Table 3 Colour strength values in terms of K/S and L*, a*, and b* of microbial dyed fabrics
Table 4 Colour fastness properties of microbial dyed fabrics

Antimicrobial Activity of the Dyed Fabric

The results of the study of the antimicrobial activity of the fabrics using the AATCC 100 method toward S. aureus NCTC 3578 and E. coli ATCC 10148 are given in Table 5. The study revealed the cidal effect of this dye against these bacteria. The results showed that the dyed wool and cotton fabrics had the ability to kill about 50% of the cells of S. aureus and E. coli within 24 h of contact time; the activity of the dyed silk samples was lower against S. aureus. These data prove that the antibacterial activity of the colorant could be transferred to the fabrics.
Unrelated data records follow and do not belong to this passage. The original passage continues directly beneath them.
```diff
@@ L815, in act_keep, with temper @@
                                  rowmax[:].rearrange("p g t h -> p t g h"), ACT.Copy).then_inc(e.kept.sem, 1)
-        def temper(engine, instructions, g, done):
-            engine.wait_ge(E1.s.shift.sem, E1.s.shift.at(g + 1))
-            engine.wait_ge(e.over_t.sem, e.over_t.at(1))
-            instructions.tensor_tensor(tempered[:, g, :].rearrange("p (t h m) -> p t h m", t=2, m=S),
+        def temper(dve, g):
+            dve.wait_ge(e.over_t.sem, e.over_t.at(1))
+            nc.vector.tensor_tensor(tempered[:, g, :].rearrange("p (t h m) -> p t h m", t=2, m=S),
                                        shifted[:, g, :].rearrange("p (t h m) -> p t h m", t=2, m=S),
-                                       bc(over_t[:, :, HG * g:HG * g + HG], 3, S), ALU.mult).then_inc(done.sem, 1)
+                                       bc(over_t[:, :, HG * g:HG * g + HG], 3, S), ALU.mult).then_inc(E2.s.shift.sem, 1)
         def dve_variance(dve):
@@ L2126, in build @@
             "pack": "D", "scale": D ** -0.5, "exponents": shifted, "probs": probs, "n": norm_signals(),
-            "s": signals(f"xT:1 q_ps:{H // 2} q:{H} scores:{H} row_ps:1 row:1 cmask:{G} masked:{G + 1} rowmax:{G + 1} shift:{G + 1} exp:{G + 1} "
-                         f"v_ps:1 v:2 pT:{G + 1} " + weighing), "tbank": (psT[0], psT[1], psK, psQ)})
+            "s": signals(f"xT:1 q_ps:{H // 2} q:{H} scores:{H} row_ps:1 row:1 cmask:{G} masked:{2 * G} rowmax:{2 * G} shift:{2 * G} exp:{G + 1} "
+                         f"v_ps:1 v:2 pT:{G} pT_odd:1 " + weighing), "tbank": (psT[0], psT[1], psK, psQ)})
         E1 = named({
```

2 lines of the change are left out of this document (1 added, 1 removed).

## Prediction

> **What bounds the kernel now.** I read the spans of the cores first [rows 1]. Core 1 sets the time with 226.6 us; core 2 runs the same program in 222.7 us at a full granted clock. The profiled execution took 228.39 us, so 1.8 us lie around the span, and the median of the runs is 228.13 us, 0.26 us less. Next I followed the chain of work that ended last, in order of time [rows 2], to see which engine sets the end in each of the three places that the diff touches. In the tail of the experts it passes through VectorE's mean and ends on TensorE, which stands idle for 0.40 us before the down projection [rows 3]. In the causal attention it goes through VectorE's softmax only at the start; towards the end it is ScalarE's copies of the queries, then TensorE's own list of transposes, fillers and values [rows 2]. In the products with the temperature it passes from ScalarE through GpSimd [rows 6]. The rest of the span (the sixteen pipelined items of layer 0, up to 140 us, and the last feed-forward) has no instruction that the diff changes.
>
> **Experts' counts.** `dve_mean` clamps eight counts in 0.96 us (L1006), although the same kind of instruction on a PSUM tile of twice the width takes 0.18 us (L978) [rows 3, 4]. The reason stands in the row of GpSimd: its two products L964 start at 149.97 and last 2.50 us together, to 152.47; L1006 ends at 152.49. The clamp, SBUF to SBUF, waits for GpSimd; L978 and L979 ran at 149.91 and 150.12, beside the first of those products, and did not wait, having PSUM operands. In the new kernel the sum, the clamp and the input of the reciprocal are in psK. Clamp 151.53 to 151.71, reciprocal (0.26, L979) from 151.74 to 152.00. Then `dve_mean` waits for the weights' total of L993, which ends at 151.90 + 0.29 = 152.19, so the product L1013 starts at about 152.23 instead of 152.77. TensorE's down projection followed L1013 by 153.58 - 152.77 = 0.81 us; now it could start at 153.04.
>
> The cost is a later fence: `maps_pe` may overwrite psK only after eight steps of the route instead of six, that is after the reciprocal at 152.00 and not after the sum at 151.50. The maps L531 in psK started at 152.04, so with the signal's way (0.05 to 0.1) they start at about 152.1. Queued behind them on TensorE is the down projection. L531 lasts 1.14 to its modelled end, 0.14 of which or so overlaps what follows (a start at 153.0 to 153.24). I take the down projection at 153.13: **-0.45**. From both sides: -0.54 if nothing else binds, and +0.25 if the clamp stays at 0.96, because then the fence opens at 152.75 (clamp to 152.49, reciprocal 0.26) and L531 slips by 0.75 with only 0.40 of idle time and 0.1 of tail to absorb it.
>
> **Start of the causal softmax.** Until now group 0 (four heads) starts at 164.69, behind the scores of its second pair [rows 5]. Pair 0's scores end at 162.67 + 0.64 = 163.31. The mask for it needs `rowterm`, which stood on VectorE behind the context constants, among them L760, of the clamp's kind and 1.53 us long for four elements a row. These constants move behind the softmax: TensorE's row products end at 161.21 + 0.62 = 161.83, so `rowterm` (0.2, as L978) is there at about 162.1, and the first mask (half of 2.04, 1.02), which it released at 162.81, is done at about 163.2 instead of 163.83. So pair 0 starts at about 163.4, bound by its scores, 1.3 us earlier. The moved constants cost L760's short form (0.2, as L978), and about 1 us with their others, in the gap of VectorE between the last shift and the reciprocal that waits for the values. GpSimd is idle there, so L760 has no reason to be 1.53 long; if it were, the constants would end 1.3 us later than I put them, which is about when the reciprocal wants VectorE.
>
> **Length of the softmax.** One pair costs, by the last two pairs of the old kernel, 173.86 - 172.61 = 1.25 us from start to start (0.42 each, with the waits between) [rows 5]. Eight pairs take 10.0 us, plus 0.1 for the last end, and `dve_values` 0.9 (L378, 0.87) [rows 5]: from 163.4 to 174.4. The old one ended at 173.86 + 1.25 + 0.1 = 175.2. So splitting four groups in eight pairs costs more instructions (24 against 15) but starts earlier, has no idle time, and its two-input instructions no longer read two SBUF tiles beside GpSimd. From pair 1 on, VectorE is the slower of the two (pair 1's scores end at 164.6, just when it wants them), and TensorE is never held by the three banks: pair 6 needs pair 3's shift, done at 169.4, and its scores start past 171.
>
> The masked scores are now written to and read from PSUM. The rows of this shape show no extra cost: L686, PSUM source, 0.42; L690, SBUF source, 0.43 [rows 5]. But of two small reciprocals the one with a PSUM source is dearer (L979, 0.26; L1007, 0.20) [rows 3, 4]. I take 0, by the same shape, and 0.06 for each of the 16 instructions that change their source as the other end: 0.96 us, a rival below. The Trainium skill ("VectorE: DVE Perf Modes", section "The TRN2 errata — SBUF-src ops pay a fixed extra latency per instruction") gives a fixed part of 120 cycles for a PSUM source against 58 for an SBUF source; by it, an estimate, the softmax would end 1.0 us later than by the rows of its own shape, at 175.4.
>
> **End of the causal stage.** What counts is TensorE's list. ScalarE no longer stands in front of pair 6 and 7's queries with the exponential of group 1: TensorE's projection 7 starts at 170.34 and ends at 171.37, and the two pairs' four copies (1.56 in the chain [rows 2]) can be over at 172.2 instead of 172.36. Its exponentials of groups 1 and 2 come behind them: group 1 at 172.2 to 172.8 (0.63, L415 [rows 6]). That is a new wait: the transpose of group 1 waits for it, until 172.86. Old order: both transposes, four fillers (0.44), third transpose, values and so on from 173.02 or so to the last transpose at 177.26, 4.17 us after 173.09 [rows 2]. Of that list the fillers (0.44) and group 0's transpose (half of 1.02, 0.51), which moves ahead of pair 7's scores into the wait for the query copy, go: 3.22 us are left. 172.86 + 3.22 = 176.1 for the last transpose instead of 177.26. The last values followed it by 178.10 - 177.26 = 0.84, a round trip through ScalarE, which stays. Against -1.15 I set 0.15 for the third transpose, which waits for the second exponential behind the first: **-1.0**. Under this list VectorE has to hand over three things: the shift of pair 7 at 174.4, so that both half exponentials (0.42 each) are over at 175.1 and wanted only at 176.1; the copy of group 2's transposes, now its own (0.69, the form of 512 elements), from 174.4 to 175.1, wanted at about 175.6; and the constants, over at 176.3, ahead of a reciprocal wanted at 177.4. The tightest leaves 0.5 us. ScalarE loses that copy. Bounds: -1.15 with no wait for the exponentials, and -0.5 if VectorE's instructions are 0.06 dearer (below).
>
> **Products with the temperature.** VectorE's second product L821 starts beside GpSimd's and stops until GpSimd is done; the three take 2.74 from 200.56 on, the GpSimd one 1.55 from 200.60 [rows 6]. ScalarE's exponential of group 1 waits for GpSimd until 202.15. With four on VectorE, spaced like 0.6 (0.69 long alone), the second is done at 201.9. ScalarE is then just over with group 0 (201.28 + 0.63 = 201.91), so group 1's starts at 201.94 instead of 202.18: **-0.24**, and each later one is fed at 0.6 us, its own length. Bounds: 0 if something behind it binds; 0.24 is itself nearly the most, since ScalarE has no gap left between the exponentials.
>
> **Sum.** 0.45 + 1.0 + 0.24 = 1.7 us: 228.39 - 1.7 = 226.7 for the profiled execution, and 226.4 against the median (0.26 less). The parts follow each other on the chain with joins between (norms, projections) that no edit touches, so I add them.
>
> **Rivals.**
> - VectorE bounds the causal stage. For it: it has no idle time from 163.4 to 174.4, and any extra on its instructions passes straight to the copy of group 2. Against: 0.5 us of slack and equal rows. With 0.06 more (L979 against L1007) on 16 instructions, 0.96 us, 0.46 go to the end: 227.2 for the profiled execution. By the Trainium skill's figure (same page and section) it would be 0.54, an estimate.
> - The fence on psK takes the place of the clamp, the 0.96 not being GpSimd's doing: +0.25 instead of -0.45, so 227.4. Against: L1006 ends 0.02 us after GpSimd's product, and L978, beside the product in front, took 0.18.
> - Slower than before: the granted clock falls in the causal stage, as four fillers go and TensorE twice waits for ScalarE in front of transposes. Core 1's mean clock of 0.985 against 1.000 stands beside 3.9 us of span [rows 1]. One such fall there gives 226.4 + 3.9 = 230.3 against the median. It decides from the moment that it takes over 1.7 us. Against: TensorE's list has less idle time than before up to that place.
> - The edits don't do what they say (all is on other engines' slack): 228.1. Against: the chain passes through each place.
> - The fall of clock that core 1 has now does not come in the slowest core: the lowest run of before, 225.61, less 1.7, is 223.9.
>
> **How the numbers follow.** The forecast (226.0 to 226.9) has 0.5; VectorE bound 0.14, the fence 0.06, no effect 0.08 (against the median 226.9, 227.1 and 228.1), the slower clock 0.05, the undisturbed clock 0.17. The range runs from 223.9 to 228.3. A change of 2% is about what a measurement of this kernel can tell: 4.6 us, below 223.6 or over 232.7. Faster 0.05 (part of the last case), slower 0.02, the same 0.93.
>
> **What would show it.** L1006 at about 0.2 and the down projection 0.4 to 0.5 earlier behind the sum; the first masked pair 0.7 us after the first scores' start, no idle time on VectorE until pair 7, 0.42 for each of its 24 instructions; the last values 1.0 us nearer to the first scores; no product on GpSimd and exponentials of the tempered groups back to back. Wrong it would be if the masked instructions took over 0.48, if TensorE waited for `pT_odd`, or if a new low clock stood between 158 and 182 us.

The lower efficacy on the dyed silk and cotton was because of the lower concentration of the colorant on these fabrics caused by less dye uptake.

Table 5 Antimicrobial property of the dyed fabric (in% reduction of growth)

Conclusion

Though the pigment produced by S. marcescens is well known, the newly characterized strain S. sakuensis’s ability to produce pigment within the class of prodiginies is ill defined. We report the production of a prodigiosin-like pigment by this isolate that, though showing properties similar to prodigiosin with respect to the presence of functional groups and pH stability, has a mass very different from that reported so far to the best of our knowledge. Further characterization to elucidate its structure needs to be undertaken. The variance may confer on it properties that can make it a promising candidate for textile dyeing.